Carpenter’s previous victory came in Game 7 of the 2011 World Series against the Rangers. He went 4-0 with a 3.25 ERA in six starts last October. Adding in today’s effort, Carpenter is 10-2 with a 2.88 ERA in 16 career postseason starts.

Carpenter is now one of 10 pitchers to have 10 career postseason wins. In that group, he ranks fifth in postseason ERA behind Curt Schilling, John Smoltz, Whitey Ford and Dave Stewart. He comes in ahead of David Wells, Greg Maddux, Tom Glavine, Andy Pettitte and Roger Clemens.

Of course, Carpenter has a worse regular-season track record than anyone in that group besides Stewart and probably Wells. His already slim Hall of Fame chances took a hit with this year’s injury limiting him to just three starts. Carpenter has been a great pitcher for the Cardinals and a key member of two world champions, but he’s given them just six healthy seasons in nine years with the club.
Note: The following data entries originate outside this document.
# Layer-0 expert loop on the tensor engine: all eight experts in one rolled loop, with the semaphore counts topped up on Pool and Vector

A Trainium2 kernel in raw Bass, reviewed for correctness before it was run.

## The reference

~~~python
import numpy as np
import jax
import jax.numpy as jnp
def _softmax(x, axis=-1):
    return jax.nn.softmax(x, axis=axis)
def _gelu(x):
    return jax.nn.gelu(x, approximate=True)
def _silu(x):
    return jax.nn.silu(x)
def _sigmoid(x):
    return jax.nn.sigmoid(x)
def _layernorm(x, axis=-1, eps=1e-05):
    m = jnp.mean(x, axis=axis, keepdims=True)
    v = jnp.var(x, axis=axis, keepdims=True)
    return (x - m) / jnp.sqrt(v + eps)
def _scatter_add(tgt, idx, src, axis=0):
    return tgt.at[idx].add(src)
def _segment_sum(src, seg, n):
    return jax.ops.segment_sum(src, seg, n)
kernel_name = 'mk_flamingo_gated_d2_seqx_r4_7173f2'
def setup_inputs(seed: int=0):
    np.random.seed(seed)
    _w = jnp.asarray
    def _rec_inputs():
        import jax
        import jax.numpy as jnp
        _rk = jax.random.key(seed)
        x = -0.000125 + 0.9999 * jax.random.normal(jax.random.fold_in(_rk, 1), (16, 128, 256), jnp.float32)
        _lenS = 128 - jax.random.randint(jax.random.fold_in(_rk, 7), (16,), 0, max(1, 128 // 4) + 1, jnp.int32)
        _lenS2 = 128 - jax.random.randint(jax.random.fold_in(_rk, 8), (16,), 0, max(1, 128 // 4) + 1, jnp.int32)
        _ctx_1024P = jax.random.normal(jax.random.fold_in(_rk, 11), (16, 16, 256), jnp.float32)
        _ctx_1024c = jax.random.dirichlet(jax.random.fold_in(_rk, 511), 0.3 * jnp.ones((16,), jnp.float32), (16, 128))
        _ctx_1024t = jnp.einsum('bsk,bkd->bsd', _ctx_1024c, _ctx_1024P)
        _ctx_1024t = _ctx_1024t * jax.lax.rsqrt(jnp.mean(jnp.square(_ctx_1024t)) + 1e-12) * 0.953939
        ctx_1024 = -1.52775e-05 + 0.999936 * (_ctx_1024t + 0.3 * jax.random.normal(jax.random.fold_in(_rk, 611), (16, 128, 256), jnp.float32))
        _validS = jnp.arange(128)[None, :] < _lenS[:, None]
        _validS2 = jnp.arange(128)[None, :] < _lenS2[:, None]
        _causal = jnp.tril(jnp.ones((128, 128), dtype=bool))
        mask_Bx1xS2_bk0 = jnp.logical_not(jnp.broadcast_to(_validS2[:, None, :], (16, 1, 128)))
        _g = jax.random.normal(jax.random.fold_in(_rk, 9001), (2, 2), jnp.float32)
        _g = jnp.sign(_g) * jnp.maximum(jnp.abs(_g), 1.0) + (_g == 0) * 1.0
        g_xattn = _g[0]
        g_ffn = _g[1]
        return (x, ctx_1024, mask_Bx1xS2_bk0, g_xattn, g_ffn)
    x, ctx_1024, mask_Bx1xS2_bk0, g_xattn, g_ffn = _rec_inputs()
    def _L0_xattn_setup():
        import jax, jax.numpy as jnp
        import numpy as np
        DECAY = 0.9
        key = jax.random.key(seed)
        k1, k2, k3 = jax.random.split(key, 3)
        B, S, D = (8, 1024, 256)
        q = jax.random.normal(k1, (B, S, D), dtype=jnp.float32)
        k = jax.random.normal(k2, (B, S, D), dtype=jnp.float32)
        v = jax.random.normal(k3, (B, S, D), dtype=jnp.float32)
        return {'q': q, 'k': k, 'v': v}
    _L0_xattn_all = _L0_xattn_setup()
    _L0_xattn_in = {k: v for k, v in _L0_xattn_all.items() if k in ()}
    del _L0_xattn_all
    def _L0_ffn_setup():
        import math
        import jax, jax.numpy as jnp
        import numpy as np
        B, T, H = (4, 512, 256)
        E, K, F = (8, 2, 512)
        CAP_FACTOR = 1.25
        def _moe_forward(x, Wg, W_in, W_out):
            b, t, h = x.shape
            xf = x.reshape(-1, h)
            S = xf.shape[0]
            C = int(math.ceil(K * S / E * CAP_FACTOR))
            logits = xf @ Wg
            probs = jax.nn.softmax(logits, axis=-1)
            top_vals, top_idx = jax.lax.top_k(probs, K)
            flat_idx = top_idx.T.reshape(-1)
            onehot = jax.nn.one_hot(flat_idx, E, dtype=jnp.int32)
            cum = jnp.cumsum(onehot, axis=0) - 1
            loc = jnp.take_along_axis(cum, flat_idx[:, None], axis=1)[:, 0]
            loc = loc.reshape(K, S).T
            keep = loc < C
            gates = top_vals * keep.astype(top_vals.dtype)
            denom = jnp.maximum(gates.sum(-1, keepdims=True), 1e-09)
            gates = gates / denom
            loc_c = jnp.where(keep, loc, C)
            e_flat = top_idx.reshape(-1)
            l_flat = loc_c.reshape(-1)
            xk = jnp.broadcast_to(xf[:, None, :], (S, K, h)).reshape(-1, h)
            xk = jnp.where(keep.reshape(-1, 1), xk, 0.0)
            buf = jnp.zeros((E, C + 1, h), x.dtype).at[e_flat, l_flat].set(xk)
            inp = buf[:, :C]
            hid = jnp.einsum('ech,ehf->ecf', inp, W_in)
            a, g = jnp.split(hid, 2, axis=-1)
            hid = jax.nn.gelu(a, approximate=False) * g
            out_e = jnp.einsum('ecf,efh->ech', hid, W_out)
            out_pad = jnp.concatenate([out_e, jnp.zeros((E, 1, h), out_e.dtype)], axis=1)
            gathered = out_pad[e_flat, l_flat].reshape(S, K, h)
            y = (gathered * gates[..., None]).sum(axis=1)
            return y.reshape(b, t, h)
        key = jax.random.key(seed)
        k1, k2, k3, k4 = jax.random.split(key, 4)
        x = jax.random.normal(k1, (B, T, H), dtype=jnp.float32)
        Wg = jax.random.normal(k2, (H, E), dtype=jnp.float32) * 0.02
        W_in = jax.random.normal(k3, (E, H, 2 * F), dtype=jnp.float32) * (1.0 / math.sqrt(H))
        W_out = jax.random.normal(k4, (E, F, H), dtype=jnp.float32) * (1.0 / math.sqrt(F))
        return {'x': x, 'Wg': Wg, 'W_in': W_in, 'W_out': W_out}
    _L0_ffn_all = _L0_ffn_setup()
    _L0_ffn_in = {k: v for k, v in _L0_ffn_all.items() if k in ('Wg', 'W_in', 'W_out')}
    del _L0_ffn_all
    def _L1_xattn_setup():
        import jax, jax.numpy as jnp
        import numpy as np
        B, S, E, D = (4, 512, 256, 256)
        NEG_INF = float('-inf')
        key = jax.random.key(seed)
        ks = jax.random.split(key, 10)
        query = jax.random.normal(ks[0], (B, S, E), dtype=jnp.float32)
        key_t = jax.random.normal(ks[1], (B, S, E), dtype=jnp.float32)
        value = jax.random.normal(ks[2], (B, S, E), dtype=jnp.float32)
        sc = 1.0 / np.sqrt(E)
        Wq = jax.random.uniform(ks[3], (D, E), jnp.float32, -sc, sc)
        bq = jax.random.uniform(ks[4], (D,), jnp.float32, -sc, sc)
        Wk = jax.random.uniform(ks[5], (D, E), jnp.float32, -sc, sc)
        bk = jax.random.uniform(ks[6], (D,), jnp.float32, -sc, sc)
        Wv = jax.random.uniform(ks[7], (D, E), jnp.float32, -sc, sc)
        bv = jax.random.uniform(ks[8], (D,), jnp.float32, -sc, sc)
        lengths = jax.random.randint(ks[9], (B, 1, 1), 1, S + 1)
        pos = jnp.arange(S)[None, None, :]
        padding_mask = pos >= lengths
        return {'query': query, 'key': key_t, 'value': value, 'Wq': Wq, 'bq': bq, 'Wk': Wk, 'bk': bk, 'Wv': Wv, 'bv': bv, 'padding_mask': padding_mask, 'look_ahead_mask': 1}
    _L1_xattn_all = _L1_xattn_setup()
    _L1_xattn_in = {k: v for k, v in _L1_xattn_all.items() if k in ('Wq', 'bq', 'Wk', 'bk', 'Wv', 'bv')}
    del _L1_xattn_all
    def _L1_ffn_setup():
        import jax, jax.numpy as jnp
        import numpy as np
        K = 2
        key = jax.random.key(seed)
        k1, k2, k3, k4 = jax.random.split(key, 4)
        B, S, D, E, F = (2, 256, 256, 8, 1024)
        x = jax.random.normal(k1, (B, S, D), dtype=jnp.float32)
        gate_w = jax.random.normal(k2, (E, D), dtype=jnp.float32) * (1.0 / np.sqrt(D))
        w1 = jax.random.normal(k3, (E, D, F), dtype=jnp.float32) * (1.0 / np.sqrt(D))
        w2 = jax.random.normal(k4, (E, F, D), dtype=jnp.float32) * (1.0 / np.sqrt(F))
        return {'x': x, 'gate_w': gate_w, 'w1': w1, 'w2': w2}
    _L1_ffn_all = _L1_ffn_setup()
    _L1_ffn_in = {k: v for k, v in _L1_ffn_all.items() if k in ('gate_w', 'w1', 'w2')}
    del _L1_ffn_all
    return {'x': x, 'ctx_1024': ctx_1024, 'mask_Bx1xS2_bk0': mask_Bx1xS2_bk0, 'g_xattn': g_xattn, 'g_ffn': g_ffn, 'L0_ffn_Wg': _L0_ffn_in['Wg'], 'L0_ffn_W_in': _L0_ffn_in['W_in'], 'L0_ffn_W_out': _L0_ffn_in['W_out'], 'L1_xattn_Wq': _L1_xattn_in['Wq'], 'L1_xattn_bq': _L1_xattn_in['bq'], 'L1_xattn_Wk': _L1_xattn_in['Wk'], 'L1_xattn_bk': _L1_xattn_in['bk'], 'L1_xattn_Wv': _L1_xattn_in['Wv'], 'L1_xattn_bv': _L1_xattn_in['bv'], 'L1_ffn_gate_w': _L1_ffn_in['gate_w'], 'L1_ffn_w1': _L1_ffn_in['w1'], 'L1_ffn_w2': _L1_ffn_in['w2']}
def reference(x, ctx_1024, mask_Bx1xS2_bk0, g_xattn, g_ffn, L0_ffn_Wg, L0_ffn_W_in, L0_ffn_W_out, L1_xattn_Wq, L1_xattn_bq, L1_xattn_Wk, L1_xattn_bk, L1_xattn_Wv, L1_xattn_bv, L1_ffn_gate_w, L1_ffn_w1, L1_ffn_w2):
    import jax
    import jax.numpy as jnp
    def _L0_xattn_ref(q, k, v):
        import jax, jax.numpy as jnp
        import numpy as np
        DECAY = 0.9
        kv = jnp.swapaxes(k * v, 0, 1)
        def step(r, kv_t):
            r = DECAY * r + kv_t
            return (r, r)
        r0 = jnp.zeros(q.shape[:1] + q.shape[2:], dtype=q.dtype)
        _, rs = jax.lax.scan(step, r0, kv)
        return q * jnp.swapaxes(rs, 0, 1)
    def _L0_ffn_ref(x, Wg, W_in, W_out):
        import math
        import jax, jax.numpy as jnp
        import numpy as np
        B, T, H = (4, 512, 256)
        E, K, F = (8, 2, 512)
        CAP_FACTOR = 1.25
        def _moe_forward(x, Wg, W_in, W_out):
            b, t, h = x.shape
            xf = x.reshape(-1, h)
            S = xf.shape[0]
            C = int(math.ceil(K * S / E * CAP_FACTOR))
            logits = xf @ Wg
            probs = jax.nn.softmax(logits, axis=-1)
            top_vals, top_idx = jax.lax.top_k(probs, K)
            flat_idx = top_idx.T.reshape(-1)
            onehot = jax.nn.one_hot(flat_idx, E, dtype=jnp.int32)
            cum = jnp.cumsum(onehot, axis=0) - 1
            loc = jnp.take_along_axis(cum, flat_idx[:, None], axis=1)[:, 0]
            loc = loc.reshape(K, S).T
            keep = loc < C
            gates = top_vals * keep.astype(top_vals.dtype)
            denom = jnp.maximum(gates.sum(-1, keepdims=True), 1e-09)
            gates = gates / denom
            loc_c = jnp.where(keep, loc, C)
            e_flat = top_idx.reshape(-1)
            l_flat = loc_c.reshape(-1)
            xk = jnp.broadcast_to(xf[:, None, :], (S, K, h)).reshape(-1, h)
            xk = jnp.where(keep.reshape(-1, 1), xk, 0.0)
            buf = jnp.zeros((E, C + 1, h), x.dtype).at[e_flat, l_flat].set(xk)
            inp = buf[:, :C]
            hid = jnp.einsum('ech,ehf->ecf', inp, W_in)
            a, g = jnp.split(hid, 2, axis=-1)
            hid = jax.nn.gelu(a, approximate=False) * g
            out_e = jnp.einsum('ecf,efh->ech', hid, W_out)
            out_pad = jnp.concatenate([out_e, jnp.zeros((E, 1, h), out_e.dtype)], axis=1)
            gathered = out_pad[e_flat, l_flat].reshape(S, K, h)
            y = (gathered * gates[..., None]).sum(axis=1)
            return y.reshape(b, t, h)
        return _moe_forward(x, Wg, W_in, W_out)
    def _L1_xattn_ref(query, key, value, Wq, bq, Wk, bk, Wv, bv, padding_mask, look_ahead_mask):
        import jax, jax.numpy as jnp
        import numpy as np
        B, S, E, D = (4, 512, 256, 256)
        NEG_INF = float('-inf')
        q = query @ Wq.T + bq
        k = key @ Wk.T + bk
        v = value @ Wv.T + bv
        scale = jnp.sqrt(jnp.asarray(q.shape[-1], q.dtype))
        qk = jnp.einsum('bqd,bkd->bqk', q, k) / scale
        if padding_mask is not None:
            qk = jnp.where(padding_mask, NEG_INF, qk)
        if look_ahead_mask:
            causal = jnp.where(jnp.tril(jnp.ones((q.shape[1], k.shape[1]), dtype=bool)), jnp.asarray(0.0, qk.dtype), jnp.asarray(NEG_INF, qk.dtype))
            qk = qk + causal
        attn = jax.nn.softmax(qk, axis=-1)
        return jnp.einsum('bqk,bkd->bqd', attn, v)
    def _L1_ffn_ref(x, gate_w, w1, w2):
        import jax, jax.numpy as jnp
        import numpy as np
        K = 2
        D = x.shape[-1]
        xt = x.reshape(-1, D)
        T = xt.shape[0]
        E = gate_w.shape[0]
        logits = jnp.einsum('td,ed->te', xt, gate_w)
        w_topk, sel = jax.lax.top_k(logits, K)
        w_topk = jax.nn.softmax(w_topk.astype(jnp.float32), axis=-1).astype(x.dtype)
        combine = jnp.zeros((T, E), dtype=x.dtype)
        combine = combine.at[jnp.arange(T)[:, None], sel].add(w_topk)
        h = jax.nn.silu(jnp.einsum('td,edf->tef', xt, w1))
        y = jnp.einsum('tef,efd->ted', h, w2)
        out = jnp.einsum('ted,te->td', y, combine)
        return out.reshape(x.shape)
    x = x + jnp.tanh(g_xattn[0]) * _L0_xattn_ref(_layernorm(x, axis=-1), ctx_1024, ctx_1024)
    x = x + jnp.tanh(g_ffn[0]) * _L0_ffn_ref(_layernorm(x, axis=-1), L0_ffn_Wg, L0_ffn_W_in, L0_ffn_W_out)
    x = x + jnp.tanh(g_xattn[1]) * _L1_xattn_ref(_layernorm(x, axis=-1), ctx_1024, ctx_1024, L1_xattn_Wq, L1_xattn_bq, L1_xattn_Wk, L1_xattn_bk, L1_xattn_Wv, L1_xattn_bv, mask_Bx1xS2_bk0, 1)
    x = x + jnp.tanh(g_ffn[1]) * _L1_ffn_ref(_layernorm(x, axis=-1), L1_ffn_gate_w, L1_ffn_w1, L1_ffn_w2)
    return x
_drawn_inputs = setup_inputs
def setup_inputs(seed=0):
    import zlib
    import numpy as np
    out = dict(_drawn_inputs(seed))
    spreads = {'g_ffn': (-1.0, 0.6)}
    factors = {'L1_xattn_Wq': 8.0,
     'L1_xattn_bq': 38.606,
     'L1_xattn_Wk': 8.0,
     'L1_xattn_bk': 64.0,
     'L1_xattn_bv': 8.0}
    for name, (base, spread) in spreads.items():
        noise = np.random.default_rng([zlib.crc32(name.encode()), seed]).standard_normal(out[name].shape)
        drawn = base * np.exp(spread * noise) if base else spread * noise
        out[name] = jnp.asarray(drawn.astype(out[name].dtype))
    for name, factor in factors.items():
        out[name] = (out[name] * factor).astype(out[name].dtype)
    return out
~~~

His six years for Toronto early in his career only hinder his case, as he went 49-50 with a 4.83 ERA. As a result, Carpenter is going to enter his age-38 season next year with 144 lifetime victories. If he ends up with 170 wins or so, it’s going to be a tough thing for voters to overlook when it comes time to evaluate his career.

  1. sfm073 - Oct 10, 2012 at 6:14 PM

    I’m cardinal fan and I don’t think he stands a chance to make the hof. He’s as big a competitor there’s ever been and he’s been a top 3 pitcher over the past 10 years when healthy, problem he hasn’t been healthy.

    • atom55 - Oct 10, 2012 at 8:43 PM

      2003, 2007, 2008, 2012: Carpenter made a combined total of 7 starts.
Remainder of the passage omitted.